• Task brief:
Filter these entries so that only lines with the word "page" remain.

(Stored items from a collection)
'''
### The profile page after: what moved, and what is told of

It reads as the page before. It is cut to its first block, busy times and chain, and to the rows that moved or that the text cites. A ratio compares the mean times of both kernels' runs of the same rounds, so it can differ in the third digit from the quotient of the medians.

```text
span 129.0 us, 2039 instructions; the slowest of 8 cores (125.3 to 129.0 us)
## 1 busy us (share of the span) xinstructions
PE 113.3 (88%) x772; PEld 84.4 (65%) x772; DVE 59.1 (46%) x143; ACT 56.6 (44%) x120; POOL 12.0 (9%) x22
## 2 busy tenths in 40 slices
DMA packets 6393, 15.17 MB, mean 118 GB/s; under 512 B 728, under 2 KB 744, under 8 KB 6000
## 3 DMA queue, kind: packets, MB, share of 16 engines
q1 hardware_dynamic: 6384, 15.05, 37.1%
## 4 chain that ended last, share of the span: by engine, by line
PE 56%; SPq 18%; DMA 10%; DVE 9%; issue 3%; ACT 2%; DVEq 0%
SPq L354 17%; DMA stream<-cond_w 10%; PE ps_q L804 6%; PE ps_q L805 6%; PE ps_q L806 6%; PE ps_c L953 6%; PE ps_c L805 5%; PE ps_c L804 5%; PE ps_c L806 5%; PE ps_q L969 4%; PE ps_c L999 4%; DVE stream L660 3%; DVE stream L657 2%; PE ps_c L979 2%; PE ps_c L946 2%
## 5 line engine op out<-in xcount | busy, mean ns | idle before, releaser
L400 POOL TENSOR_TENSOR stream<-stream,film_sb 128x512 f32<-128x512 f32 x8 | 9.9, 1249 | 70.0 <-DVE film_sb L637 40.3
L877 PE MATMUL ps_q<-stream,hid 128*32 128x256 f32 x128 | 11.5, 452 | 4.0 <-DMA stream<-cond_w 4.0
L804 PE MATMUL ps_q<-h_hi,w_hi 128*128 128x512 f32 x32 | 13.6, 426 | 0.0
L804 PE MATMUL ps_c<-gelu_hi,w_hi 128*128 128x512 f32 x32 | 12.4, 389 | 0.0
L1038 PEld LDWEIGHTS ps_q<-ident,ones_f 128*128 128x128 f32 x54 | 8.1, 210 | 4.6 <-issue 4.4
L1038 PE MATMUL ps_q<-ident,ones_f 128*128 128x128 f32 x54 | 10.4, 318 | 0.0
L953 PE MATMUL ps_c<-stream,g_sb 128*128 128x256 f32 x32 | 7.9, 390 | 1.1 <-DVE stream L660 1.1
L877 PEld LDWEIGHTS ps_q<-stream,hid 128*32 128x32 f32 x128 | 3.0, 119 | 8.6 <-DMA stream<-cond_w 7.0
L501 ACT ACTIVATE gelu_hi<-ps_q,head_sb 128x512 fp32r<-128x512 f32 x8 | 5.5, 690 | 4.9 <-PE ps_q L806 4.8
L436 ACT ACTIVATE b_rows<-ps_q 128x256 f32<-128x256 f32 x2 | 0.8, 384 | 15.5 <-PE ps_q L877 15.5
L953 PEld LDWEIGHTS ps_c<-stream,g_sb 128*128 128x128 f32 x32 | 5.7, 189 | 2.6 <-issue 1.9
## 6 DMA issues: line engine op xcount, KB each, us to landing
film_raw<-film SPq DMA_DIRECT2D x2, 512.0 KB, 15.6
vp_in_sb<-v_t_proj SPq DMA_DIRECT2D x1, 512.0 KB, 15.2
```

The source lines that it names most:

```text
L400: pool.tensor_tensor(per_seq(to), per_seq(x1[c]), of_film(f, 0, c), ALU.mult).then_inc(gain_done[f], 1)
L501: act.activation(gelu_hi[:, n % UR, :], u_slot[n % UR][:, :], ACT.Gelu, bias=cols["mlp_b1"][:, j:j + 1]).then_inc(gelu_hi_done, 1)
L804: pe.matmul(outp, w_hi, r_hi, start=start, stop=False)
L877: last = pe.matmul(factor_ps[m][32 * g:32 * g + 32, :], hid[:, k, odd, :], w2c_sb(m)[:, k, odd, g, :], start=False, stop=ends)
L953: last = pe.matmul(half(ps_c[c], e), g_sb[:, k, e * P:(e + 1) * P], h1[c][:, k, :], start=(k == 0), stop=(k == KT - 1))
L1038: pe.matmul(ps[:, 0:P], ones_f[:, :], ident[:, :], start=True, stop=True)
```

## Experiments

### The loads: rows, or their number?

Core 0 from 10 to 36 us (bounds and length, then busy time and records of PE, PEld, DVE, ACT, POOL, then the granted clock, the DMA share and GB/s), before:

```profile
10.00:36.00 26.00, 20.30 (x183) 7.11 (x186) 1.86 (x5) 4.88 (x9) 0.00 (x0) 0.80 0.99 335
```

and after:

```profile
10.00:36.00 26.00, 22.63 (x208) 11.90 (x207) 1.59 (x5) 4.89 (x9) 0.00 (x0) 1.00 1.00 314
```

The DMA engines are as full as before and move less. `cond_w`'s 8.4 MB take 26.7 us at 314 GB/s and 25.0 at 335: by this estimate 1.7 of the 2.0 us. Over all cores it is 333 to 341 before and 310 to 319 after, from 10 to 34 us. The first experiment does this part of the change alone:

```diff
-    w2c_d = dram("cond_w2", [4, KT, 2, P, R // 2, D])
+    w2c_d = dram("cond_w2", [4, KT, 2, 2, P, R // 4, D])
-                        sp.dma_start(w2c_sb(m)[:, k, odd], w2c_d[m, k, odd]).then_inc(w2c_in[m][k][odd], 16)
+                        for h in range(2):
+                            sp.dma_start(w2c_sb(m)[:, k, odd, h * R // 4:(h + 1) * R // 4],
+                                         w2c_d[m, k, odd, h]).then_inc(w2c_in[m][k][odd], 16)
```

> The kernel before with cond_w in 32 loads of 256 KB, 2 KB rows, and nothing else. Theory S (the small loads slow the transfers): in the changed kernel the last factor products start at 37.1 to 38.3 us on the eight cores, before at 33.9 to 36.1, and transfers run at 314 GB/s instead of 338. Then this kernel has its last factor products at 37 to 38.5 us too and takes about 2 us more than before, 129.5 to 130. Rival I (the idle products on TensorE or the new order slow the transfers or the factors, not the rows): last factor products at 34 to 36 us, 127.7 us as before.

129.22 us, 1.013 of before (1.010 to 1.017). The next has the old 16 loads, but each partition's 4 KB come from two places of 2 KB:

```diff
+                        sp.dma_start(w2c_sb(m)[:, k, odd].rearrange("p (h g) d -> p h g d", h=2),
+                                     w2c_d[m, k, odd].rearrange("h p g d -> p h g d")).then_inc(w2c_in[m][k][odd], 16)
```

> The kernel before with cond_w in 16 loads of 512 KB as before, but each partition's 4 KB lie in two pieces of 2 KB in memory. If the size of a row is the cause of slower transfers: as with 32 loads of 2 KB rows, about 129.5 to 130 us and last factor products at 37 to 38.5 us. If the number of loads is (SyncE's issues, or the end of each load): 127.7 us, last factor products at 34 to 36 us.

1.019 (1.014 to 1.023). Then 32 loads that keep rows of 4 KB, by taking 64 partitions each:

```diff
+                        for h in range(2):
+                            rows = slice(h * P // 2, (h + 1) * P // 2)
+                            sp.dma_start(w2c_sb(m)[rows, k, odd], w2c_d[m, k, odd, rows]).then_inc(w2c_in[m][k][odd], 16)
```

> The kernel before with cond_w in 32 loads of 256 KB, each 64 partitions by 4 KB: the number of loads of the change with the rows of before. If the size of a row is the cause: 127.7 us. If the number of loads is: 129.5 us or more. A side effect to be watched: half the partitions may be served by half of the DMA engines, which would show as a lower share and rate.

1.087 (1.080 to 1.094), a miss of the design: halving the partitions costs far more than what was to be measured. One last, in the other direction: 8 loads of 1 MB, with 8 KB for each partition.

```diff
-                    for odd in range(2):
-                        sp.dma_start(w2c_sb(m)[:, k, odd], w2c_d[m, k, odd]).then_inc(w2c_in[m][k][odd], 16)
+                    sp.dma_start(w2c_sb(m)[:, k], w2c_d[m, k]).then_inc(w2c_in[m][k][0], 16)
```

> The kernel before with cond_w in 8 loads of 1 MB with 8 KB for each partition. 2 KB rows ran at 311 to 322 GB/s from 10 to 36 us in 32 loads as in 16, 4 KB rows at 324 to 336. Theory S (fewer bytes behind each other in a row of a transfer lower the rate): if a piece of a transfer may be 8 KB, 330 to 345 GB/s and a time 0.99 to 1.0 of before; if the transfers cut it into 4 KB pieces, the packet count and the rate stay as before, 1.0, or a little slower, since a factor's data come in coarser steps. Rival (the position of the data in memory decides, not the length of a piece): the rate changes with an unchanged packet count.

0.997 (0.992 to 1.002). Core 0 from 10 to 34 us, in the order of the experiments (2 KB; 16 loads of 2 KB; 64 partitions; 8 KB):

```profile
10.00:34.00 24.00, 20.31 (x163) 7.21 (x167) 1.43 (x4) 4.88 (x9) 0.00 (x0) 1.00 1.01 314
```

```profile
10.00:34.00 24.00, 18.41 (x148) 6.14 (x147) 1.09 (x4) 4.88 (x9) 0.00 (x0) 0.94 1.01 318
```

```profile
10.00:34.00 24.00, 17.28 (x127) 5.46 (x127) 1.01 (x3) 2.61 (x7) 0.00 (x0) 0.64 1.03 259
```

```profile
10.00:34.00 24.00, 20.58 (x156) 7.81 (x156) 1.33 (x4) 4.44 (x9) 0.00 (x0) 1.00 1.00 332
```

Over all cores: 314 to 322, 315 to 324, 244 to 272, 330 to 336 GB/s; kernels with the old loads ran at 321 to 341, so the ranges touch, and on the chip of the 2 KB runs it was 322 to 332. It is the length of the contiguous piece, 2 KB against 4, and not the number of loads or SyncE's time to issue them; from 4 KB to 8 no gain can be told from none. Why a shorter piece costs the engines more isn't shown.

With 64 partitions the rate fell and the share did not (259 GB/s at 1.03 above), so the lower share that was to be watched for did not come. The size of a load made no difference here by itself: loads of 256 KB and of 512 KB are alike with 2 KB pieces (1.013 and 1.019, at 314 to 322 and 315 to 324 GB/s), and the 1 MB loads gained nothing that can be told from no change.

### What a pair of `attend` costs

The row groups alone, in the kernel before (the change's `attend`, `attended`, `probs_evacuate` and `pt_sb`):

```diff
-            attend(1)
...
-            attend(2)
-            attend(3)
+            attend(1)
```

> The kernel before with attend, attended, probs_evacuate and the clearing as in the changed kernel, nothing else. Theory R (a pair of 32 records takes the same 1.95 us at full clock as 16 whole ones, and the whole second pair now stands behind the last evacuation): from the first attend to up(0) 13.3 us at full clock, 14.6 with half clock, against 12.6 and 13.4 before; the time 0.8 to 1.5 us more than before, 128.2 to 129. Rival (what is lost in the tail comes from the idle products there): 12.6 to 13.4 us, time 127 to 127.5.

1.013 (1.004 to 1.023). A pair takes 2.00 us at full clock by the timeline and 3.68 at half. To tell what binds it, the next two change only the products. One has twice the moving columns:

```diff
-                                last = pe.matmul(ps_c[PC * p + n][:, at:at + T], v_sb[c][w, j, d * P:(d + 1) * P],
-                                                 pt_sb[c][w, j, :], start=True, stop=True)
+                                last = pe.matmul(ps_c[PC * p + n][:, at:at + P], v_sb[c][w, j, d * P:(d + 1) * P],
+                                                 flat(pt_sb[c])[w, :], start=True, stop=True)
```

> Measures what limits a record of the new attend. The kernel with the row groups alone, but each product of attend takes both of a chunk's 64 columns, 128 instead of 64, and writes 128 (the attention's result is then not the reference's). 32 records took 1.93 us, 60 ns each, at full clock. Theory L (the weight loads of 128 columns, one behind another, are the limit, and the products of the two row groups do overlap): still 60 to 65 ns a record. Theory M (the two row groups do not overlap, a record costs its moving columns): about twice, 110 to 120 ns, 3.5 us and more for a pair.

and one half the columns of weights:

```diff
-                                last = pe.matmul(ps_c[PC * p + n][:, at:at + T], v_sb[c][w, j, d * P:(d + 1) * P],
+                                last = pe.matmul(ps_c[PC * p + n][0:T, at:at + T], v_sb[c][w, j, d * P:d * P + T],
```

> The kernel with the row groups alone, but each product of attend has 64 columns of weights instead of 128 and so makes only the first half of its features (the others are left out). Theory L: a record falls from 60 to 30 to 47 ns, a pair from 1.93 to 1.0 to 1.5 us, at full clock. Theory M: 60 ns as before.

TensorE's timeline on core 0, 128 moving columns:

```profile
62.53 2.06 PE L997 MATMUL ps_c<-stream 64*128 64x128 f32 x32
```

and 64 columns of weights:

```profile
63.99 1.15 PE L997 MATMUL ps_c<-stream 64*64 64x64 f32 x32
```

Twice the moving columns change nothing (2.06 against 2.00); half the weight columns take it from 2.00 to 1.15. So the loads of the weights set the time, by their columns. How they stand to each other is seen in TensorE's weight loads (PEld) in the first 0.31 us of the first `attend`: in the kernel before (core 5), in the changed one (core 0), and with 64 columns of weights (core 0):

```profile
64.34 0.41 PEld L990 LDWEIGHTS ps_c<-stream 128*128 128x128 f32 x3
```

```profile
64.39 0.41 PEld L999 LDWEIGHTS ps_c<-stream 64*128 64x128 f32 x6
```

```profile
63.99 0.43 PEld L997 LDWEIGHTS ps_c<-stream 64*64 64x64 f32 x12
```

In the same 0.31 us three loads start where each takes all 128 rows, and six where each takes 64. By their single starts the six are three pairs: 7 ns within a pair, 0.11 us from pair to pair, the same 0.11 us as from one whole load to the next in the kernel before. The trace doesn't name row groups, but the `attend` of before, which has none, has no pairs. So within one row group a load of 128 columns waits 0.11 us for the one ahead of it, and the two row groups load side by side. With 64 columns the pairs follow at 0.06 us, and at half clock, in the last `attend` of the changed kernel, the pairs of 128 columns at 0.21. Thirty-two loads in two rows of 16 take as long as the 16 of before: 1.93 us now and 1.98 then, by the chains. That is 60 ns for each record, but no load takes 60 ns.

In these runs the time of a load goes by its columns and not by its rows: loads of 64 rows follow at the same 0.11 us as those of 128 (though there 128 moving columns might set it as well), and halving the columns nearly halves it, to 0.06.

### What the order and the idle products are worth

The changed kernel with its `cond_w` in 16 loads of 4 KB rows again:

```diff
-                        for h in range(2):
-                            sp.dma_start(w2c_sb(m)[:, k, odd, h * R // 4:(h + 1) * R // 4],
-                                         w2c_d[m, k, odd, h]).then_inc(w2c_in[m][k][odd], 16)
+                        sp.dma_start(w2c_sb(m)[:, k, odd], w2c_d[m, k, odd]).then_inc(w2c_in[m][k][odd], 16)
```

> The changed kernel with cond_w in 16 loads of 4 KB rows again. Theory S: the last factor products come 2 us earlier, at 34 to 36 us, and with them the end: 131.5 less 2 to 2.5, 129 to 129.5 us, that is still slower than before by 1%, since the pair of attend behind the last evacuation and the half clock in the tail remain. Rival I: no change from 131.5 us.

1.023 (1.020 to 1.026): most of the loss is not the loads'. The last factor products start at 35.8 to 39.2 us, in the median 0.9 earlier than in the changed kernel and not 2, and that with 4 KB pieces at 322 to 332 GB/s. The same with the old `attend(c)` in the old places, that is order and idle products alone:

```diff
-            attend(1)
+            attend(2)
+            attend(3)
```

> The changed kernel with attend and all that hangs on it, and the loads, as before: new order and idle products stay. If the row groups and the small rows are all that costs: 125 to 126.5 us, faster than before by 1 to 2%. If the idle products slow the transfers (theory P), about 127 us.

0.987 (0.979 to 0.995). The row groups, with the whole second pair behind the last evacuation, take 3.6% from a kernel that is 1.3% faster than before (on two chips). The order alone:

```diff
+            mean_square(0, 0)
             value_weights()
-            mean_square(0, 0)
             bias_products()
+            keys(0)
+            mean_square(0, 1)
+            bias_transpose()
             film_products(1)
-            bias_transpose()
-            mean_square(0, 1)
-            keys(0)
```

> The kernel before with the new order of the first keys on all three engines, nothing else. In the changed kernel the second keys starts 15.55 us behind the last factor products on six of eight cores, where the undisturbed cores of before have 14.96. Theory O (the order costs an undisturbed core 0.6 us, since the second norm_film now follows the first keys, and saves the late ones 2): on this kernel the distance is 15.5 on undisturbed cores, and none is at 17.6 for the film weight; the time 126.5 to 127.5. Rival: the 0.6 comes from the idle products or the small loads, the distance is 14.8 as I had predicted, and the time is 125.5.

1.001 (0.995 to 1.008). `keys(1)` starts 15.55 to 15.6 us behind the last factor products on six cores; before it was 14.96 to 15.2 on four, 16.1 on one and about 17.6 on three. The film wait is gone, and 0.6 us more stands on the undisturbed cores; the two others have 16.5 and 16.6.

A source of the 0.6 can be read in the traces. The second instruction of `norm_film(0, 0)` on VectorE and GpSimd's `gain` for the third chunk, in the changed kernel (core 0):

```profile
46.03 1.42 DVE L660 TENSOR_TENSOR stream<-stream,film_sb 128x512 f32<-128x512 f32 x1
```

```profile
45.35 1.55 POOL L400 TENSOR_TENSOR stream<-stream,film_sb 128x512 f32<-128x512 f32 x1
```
'''
• Exercise output:
### The profile page after: what moved, and what is told of
It reads as the page before. It is cut to its first block, busy times and chain, and to the rows that moved or that the text cites. A ratio compares the mean times of both kernels' runs of the same rounds, so it can differ in the third digit from the quotient of the medians.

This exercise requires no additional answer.